* [Directions for this task]
Report, from the records below, every line where the word "WINDOW" appears.

(Provided records begins)

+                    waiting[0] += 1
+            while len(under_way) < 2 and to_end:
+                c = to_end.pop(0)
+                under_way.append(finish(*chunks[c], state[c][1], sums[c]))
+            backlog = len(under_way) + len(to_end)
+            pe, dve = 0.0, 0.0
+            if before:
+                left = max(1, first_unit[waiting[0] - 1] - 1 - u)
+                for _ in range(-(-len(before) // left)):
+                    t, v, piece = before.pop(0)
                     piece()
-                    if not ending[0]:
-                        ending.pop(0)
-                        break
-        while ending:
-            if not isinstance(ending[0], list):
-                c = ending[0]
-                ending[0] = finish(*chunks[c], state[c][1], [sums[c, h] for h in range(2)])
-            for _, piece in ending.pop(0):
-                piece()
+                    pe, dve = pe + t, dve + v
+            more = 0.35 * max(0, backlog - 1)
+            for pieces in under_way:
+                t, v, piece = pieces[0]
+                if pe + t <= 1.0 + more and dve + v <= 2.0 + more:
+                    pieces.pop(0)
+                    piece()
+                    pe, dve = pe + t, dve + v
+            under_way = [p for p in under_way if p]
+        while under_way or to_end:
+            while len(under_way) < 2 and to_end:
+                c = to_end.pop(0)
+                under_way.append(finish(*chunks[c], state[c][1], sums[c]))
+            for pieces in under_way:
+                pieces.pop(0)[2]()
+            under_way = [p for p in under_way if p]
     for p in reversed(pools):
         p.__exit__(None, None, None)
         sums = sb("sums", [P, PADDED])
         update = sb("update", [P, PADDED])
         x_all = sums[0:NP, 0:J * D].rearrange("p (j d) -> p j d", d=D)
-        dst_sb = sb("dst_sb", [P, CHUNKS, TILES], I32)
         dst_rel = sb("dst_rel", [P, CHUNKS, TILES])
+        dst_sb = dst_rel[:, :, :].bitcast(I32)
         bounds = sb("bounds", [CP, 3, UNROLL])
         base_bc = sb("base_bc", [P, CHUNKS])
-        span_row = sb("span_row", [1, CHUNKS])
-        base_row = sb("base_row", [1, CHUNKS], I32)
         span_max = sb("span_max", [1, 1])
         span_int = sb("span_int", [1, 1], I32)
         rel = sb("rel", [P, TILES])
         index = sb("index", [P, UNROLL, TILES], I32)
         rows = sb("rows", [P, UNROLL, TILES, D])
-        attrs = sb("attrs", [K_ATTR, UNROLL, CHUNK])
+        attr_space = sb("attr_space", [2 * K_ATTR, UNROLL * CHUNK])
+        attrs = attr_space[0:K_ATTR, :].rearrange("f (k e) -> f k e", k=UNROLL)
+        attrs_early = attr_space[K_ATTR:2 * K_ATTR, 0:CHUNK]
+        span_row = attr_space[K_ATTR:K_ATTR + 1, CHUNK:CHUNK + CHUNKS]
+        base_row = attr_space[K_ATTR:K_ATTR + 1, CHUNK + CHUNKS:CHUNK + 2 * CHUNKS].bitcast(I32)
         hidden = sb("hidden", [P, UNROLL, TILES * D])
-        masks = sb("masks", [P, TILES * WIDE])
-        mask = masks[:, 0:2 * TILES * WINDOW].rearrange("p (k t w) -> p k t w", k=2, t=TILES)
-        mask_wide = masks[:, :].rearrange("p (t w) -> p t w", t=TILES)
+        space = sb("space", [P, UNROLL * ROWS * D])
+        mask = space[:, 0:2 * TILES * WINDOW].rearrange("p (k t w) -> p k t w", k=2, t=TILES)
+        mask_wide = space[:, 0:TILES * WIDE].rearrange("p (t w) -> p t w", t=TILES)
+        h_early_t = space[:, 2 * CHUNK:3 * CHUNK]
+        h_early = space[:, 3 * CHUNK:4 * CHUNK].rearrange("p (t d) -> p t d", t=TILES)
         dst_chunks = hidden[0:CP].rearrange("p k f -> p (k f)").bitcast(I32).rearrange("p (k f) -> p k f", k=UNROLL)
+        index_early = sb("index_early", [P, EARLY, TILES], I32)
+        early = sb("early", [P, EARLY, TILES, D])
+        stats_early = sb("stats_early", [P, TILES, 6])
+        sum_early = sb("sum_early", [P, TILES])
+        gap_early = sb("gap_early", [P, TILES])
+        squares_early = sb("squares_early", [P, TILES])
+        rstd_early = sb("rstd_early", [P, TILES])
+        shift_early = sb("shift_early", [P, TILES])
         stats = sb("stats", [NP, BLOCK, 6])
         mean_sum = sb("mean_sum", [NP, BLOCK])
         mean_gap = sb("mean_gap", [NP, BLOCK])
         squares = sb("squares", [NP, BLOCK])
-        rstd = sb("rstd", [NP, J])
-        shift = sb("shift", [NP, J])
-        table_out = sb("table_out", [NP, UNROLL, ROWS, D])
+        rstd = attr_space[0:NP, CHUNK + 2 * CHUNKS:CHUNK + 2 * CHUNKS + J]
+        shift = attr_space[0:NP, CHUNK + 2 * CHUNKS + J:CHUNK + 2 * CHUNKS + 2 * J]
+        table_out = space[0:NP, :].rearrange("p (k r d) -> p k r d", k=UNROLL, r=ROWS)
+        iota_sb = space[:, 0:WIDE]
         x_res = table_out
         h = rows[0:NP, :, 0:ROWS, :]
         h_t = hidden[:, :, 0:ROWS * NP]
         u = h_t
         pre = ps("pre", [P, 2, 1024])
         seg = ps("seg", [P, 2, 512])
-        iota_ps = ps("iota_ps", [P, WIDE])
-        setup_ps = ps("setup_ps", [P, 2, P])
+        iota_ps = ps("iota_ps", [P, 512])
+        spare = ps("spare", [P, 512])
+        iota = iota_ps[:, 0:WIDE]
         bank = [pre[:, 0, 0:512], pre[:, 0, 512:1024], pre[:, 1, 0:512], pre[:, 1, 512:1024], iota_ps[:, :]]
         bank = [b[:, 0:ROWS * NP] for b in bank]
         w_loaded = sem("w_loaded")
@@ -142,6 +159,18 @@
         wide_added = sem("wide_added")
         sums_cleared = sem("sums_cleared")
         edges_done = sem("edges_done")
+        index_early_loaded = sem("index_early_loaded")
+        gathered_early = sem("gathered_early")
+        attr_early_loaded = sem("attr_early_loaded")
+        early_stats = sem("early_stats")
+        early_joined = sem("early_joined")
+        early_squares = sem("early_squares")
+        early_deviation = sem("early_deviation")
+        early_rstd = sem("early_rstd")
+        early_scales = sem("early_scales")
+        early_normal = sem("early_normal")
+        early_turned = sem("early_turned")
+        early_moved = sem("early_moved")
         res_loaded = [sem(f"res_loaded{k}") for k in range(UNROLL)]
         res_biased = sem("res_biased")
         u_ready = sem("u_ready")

(Provided records ends)
(Provided records begins)

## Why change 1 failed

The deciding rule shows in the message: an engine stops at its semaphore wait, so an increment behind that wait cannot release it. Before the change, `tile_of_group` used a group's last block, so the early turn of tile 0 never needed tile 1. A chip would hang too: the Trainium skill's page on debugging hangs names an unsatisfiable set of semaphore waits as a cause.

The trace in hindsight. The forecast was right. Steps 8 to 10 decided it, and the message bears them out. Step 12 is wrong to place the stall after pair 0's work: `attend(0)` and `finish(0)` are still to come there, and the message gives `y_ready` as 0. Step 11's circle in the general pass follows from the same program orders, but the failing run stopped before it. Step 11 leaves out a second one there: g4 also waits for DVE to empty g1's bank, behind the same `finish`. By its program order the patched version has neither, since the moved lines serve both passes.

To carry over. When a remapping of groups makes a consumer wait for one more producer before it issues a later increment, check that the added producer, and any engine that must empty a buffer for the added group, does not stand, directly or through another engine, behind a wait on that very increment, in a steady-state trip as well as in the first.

(Provided records ends)

* [Exercise solution]
-        mask = masks[:, 0:2 * TILES * WINDOW].rearrange("p (k t w) -> p k t w", k=2, t=TILES)
+        mask = space[:, 0:2 * TILES * WINDOW].rearrange("p (k t w) -> p k t w", k=2, t=TILES)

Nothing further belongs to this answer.